What is a financial plan?

A financial plan is an in-depth assessment of your current financial situation and outlook that factors in your cash flow, savings, investments, and debt to provide strategies to help you meet your short-term and long-term goals.

The financial planning process is an ongoing one that requires time and dedication. You can create your own plan or you can hire a financial advisor to make one for you. If you go the latter route, it’s smart to work with a certified financial planner (CFP).

What are the basics of financial planning?

Some of the fundamentals of financial planning are building an emergency savings fund, budgeting, paying down debt, and saving for retirement.

These are important areas of your financial life that can serve as a great starting point for a financial plan.

What Is the difference between a financial advisor and planner?

A financial planner is a type of financial advisor who provides a holistic financial plan for clients based on their current situation and personal finances to help them reach their goals.

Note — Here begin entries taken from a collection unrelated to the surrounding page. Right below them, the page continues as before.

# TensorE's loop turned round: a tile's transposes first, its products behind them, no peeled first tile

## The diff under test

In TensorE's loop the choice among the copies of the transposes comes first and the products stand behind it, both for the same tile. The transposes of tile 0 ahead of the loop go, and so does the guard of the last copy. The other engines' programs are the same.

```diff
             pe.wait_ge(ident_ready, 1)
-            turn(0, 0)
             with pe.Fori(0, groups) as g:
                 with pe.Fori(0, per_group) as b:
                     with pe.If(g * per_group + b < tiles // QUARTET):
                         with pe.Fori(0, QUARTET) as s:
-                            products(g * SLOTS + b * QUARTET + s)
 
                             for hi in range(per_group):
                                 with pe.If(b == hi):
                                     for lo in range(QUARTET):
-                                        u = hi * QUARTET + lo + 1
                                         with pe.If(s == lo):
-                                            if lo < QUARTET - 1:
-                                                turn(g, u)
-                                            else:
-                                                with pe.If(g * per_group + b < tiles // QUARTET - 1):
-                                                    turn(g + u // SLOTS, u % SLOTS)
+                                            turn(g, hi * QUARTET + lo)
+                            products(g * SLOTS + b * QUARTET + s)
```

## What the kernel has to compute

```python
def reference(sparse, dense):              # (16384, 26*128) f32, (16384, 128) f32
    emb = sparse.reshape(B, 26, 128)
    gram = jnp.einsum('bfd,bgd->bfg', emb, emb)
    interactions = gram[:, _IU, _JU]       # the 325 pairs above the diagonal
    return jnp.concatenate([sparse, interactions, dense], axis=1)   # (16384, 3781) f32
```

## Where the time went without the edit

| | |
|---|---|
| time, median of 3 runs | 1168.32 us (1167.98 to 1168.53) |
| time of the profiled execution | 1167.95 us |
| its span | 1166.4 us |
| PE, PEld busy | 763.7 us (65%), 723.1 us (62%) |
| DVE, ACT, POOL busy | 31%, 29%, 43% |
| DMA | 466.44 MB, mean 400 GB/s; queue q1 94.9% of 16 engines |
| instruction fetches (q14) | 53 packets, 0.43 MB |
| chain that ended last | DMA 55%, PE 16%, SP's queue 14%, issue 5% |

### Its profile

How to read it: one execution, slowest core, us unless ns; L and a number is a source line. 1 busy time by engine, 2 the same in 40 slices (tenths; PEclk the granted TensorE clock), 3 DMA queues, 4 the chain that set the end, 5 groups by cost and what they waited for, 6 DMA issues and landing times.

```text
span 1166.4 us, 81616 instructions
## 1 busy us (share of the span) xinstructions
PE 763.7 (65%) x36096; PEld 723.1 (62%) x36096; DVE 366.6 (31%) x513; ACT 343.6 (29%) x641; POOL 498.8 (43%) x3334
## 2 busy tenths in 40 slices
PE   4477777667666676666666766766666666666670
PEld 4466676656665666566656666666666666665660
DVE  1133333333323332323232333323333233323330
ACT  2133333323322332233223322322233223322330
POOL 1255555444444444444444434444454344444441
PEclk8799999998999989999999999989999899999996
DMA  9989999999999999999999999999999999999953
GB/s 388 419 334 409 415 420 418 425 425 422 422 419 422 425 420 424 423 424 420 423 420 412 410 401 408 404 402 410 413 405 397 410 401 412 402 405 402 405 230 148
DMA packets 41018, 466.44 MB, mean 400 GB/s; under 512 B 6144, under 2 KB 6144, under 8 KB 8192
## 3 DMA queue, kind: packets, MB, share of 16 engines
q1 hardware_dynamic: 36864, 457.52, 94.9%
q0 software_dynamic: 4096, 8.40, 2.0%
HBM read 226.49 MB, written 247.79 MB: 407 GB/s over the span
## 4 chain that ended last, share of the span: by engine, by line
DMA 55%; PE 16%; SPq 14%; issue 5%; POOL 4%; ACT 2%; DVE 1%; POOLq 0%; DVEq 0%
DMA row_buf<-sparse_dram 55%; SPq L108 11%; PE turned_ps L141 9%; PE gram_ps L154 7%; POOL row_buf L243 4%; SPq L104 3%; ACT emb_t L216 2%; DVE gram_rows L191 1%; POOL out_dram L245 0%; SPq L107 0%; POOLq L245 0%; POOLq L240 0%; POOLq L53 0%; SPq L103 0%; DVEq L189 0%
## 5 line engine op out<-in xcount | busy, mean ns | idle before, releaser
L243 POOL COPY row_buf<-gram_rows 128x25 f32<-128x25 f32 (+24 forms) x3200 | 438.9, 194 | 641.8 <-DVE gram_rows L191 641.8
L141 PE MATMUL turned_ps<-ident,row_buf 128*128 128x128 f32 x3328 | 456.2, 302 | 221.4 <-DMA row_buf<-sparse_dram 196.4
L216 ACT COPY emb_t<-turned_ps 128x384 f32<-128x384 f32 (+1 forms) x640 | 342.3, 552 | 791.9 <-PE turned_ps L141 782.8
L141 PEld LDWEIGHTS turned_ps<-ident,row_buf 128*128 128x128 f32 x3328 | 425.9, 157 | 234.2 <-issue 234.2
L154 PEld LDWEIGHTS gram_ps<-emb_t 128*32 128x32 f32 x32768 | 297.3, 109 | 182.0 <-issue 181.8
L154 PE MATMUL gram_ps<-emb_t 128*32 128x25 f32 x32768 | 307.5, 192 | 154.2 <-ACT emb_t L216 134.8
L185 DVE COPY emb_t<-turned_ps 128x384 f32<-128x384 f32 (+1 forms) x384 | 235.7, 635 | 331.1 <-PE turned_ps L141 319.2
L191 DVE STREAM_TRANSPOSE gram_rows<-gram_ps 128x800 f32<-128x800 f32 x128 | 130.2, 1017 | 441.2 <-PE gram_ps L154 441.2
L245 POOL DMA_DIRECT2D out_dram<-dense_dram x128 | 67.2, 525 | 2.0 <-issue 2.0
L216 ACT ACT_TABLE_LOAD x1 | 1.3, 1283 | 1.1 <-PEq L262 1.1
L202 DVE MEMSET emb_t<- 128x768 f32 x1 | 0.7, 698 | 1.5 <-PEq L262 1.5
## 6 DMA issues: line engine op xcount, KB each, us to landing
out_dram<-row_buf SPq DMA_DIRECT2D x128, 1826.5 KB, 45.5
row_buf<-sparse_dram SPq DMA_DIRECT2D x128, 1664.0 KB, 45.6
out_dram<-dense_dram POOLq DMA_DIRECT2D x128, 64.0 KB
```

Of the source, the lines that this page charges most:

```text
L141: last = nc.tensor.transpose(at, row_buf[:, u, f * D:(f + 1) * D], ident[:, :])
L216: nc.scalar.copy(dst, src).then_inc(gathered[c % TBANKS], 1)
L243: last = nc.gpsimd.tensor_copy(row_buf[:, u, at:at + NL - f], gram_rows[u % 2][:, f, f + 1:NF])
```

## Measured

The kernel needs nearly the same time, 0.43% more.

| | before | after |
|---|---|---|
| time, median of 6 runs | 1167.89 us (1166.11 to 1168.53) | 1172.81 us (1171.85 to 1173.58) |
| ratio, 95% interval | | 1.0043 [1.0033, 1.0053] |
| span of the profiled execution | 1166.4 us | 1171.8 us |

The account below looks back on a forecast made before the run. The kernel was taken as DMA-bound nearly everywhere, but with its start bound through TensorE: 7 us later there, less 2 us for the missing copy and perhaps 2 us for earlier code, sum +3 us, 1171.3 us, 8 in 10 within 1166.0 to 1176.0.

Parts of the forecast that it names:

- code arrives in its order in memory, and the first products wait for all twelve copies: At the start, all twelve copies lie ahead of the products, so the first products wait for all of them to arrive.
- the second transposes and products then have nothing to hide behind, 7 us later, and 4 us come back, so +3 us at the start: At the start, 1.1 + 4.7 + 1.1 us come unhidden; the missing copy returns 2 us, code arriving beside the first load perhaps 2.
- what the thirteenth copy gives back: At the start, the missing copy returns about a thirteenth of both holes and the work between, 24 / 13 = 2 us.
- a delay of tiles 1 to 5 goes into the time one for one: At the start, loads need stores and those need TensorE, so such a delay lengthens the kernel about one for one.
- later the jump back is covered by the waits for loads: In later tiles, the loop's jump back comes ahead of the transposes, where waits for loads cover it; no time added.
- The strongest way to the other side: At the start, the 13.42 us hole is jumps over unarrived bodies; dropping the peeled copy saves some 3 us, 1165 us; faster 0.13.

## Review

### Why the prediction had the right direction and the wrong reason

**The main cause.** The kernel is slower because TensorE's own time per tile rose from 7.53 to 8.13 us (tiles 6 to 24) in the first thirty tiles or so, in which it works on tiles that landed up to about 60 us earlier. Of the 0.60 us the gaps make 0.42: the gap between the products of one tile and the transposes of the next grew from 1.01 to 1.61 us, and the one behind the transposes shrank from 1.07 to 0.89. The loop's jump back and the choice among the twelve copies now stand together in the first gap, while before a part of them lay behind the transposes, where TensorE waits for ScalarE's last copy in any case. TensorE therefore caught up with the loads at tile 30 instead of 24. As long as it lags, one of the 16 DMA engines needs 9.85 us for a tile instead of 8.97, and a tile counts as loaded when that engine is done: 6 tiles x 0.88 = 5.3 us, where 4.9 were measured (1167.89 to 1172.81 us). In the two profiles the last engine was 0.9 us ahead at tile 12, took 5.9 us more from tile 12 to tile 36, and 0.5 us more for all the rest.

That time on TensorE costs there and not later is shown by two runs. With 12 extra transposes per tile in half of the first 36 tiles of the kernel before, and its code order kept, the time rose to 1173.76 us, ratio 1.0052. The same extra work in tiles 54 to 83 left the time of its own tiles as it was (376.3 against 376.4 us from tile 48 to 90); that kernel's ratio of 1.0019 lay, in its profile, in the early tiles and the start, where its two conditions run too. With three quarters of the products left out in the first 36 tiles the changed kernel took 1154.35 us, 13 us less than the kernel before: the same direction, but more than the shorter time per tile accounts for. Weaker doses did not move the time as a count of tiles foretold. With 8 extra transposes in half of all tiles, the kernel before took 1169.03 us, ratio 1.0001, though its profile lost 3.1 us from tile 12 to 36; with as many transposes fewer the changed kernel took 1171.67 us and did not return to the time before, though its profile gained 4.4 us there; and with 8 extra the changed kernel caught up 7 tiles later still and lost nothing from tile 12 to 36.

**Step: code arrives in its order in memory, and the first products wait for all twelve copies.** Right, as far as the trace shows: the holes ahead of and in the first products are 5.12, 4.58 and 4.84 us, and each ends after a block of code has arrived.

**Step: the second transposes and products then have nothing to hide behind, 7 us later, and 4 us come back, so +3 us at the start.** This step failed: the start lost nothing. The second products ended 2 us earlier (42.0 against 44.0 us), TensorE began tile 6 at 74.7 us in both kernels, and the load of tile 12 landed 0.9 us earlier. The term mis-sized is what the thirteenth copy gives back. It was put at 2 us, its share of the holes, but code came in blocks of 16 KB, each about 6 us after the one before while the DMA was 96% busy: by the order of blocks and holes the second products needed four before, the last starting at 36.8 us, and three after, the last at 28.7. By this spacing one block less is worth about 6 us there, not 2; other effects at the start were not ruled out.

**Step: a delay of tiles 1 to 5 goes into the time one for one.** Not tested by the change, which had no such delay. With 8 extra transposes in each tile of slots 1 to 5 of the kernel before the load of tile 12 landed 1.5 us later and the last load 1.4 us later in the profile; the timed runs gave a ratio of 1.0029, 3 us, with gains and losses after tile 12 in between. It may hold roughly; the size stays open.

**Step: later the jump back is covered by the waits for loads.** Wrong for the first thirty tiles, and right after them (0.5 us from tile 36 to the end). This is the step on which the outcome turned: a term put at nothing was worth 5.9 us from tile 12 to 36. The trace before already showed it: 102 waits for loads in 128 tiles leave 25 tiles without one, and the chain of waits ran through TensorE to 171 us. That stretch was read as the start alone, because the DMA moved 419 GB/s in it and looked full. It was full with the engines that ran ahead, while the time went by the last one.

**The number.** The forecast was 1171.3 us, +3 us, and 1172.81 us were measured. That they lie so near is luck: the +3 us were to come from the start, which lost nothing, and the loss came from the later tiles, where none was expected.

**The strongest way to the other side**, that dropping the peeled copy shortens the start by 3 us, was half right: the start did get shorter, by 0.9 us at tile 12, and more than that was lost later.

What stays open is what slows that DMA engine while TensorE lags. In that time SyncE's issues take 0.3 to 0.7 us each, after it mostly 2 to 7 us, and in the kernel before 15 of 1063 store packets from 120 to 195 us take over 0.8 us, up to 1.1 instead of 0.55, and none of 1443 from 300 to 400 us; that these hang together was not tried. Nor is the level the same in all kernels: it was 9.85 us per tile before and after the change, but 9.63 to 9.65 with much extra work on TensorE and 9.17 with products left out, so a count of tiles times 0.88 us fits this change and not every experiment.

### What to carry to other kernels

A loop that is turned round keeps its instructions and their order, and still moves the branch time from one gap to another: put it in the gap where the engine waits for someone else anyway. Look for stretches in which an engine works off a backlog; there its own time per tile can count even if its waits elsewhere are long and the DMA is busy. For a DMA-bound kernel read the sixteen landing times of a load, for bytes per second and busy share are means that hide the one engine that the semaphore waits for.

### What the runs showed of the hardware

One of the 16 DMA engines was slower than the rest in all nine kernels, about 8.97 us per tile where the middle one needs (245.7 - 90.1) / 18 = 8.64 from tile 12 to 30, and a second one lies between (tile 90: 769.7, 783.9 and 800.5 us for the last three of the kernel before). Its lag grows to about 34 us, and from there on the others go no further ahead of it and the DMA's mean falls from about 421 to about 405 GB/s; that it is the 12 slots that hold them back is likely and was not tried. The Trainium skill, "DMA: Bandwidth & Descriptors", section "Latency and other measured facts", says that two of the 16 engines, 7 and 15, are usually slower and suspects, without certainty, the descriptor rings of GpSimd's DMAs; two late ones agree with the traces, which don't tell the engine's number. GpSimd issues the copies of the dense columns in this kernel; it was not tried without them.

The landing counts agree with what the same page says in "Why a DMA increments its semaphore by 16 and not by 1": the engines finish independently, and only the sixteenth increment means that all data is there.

Meanwhile, there are several different types of financial advisors that can provide a variety of services to help clients manage their money such as investment advisors.

How much does a financial plan cost?

According to a Kitces survey of financial advisors, the average financial plan costs $2,400. The cost can vary based on the services a financial planner offers and their fee structure.

Some advisors charge a flat hourly, annual, or per-plan fee, while others who help with your investment strategy may charge a percentage of your assets under management.